• [Action item] Beginning with the very first line, please reproduce the entries exactly through the line containing "### Which lines change?".

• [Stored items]
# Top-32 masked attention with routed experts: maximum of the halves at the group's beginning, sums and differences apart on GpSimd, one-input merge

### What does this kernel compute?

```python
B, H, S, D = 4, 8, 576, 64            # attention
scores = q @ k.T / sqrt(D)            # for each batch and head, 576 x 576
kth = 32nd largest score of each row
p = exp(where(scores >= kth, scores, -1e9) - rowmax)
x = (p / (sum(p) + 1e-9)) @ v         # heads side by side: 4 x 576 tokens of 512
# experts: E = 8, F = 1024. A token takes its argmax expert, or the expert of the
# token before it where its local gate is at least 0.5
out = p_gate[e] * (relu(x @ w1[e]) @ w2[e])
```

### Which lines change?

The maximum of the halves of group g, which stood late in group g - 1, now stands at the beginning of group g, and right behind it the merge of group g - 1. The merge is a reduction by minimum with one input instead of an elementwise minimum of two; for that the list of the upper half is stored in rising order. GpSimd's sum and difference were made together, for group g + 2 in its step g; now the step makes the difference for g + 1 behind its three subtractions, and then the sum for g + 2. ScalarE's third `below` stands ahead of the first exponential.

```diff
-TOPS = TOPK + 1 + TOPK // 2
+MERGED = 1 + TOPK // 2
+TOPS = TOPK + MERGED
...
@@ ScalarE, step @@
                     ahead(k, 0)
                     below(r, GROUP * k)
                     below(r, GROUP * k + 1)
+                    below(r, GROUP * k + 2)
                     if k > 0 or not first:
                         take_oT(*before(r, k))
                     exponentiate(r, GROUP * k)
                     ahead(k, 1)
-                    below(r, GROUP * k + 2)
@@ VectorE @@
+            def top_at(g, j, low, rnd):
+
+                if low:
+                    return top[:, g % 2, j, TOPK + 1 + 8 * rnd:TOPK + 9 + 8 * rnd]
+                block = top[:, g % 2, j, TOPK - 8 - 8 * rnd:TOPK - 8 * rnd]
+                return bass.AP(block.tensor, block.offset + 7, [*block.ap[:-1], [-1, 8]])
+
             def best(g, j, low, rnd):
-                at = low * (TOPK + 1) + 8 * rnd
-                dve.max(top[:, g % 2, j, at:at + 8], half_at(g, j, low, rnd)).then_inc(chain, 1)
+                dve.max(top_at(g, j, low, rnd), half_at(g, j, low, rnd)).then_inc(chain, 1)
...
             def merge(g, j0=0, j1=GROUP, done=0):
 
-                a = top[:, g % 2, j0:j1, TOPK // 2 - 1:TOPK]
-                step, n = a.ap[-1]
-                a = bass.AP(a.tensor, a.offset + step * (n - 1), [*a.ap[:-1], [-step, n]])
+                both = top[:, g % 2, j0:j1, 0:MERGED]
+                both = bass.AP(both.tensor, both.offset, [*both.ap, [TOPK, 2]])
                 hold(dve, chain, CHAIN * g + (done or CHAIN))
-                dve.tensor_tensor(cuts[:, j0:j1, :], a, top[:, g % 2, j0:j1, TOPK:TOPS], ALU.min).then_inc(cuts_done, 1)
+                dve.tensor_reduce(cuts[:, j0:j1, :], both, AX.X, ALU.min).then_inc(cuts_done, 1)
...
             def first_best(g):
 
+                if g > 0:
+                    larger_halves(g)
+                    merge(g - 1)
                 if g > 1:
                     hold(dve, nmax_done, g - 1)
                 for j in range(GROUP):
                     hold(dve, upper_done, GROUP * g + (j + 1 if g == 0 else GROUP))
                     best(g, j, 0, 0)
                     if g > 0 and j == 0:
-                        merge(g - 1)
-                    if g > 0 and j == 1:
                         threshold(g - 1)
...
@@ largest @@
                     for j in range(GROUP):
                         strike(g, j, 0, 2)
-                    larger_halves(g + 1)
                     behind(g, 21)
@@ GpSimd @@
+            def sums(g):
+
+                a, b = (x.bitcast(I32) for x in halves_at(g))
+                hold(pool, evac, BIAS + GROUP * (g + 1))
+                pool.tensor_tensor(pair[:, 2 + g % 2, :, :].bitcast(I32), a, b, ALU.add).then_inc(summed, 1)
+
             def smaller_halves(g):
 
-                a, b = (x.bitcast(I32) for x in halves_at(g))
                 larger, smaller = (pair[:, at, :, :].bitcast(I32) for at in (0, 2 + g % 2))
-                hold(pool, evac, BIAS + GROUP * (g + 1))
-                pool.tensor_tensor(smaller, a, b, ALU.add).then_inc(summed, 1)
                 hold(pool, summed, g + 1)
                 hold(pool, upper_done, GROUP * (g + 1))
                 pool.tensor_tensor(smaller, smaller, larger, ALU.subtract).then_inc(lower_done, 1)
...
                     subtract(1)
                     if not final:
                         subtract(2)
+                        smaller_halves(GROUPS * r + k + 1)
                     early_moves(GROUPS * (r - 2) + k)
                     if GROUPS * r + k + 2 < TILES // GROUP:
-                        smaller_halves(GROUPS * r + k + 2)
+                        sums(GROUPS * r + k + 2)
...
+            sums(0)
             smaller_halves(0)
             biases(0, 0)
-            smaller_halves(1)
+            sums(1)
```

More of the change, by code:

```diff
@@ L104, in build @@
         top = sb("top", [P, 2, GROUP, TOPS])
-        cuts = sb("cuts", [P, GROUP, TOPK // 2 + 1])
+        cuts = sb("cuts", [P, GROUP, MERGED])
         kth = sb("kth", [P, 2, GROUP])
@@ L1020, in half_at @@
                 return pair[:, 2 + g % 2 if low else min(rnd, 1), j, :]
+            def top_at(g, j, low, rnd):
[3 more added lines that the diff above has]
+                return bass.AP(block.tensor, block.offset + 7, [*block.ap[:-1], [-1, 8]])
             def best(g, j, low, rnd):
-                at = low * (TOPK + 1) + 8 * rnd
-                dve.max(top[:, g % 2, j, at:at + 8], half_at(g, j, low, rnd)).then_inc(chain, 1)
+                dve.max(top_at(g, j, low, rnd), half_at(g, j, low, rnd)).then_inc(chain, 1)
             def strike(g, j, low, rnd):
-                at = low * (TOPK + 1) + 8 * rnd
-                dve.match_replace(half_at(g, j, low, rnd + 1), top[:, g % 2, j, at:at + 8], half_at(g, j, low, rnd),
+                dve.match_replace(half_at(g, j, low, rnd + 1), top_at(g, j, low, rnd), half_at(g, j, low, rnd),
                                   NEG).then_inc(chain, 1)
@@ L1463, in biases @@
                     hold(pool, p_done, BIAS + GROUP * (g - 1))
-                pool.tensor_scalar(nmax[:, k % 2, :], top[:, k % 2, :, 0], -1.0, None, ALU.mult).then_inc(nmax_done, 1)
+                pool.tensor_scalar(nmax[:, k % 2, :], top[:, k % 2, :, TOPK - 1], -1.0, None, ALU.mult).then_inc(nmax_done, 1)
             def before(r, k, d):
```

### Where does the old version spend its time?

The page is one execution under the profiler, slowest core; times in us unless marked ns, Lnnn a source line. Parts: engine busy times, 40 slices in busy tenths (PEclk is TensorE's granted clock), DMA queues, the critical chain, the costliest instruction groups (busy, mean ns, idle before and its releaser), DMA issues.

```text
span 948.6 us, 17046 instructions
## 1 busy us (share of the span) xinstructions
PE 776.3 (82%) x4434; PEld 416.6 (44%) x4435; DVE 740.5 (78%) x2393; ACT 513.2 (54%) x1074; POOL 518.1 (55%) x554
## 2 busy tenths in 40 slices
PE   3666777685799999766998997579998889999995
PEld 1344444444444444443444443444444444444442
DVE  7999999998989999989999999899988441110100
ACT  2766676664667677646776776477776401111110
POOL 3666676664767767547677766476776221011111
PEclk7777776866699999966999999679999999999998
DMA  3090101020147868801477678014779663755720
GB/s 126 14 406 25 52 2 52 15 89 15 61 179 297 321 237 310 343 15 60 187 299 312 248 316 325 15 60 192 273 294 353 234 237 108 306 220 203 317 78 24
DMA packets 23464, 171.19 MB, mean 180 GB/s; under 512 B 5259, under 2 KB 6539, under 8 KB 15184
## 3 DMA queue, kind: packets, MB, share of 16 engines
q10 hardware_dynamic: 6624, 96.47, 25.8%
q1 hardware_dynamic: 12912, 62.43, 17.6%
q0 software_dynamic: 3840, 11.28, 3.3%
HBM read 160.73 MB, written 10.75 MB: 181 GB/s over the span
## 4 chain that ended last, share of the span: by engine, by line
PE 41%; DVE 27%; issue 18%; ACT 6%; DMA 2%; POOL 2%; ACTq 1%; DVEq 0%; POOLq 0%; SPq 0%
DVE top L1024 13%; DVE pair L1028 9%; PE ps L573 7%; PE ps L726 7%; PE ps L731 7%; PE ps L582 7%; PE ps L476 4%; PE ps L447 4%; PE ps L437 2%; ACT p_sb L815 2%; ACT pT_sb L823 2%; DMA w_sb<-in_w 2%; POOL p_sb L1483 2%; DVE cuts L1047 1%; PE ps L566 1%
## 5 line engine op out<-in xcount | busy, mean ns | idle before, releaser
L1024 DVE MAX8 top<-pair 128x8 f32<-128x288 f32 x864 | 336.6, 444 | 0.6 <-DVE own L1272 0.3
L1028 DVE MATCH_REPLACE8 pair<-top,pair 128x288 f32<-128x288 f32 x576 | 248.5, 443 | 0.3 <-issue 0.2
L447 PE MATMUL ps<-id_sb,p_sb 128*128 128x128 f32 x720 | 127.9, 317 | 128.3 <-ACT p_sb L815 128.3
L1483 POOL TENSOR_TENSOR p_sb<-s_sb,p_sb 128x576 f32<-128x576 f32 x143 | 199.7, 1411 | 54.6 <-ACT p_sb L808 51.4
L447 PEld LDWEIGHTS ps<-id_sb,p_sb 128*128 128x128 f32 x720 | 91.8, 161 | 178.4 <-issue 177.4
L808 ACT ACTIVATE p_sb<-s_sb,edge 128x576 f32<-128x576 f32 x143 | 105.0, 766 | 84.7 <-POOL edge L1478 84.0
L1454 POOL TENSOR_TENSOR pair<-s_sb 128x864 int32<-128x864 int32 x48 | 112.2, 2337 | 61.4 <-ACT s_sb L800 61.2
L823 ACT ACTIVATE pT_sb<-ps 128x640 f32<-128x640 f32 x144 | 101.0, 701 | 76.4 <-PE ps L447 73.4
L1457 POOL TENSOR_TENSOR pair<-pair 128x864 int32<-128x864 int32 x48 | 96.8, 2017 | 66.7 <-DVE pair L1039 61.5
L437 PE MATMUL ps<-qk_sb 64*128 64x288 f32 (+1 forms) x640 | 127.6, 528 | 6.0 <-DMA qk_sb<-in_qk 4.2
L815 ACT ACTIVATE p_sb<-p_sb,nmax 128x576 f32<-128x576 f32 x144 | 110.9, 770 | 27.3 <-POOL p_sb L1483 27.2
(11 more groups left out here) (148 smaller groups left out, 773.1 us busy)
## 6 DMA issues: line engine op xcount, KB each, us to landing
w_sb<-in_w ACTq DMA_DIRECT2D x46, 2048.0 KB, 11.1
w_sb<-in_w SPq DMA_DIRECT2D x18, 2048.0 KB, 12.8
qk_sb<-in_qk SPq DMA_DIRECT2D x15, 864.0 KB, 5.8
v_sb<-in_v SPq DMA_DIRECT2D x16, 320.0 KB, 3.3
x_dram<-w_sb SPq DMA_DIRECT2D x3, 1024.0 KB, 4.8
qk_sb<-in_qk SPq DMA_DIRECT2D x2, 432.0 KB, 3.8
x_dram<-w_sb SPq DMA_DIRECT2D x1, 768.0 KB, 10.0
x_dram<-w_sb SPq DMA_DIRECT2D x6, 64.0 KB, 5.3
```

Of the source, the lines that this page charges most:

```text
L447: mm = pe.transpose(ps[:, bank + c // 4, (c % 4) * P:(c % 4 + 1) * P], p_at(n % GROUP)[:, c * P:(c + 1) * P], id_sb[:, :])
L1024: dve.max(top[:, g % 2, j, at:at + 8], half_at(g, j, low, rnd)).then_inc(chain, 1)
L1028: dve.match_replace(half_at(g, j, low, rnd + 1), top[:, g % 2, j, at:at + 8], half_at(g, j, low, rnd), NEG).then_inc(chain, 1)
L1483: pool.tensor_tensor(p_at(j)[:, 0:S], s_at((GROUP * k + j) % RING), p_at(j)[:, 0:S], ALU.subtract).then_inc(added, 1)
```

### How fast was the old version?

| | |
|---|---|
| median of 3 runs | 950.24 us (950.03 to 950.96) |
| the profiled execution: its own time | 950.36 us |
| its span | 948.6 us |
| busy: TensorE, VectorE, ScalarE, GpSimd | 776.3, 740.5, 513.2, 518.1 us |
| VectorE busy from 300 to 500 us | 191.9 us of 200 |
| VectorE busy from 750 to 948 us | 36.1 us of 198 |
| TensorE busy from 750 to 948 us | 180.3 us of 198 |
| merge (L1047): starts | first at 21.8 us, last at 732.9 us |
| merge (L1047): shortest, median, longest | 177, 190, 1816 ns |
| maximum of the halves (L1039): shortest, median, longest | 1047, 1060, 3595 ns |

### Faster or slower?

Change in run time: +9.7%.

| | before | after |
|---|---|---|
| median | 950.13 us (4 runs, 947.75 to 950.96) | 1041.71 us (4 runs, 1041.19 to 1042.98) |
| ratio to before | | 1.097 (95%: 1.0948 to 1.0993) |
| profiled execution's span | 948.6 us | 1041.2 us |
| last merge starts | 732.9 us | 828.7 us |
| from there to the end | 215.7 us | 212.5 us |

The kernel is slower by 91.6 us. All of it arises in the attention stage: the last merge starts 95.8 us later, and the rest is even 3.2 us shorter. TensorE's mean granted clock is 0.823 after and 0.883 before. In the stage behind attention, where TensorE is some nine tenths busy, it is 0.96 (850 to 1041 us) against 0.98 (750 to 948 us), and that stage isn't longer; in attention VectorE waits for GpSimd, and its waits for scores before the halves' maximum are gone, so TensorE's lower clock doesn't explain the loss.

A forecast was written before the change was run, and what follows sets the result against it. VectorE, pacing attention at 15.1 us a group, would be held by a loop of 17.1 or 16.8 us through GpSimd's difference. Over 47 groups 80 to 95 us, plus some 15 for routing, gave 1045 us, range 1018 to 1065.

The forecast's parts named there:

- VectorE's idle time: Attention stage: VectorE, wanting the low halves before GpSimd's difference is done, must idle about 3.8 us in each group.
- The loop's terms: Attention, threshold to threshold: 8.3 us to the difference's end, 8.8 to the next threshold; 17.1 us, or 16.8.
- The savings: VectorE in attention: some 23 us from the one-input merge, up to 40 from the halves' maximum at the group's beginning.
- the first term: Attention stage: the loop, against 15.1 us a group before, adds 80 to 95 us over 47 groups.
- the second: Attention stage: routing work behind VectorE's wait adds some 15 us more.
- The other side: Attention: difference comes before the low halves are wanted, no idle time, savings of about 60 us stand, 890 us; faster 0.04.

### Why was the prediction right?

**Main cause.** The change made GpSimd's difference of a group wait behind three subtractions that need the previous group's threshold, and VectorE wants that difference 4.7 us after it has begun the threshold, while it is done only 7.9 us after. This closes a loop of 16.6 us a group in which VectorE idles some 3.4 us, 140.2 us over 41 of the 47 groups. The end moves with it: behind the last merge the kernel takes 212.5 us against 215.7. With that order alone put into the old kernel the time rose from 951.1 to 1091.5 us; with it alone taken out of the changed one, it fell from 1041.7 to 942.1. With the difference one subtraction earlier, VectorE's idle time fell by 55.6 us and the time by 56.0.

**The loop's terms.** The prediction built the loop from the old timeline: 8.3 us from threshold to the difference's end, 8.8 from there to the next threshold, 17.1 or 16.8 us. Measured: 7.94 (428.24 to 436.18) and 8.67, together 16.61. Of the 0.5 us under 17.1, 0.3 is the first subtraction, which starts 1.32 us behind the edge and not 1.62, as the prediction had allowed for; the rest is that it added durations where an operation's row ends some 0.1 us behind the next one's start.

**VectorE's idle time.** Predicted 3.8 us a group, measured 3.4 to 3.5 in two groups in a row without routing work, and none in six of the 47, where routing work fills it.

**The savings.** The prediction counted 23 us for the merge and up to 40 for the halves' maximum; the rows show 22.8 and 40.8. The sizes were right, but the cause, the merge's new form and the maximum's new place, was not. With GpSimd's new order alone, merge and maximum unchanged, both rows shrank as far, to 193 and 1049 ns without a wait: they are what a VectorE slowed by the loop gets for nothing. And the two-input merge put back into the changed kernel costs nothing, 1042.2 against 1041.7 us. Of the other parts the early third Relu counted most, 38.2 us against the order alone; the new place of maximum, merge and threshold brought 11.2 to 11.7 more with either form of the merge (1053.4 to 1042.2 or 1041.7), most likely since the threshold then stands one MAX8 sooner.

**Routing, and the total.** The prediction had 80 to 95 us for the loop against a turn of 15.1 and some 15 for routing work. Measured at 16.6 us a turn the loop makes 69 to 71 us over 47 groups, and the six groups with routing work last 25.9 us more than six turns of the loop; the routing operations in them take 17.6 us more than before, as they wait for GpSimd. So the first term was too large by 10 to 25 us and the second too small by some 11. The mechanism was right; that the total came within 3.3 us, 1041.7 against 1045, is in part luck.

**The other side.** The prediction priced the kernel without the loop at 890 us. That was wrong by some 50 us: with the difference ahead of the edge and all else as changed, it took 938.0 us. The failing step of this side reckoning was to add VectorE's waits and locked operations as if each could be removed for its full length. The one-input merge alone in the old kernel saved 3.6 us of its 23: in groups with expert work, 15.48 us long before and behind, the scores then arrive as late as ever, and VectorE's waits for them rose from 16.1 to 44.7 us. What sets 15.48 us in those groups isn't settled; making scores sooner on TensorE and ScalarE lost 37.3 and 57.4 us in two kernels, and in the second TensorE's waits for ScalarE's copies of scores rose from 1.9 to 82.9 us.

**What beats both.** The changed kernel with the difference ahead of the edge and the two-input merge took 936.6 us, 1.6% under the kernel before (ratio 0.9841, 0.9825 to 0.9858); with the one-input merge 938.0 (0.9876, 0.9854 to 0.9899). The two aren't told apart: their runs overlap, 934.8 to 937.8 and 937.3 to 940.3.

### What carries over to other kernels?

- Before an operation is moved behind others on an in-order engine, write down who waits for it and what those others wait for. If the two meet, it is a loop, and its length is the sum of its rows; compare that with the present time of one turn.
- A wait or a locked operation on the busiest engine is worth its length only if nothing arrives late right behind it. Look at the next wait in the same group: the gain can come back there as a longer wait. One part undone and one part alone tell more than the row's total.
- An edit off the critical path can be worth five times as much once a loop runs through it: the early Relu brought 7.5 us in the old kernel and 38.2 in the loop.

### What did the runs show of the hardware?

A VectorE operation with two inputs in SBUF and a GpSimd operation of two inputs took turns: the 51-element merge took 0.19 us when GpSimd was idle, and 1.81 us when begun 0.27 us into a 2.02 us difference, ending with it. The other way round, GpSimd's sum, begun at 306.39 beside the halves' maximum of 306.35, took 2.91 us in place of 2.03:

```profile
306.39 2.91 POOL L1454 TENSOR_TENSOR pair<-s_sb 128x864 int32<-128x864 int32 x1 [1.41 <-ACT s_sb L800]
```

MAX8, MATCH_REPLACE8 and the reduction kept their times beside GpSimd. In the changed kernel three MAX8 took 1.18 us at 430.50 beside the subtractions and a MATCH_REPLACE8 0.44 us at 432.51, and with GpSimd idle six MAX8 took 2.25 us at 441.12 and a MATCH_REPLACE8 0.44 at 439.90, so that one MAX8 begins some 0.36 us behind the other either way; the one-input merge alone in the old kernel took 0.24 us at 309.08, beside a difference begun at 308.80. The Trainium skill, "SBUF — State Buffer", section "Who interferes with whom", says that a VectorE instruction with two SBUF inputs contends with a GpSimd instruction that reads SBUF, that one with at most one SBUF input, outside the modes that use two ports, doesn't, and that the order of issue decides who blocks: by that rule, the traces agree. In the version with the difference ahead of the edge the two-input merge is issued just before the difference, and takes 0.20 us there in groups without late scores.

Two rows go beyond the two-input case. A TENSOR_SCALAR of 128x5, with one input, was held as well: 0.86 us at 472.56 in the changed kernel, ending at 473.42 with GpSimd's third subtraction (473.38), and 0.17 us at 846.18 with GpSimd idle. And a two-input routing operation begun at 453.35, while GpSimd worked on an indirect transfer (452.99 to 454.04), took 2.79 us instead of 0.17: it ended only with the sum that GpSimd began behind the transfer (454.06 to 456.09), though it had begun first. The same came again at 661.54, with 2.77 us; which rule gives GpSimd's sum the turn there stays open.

• [Solution to the exercise]
# Top-32 masked attention with routed experts: maximum of the halves at the group's beginning, sums and differences apart on GpSimd, one-input merge

### What does this kernel compute?

```python
B, H, S, D = 4, 8, 576, 64            # attention
scores = q @ k.T / sqrt(D)            # for each batch and head, 576 x 576
kth = 32nd largest score of each row
p = exp(where(scores >= kth, scores, -1e9) - rowmax)
x = (p / (sum(p) + 1e-9)) @ v         # heads side by side: 4 x 576 tokens of 512
# experts: E = 8, F = 1024. A token takes its argmax expert, or the expert of the
# token before it where its local gate is at least 0.5
out = p_gate[e] * (relu(x @ w1[e]) @ w2[e])
```

### Which lines change?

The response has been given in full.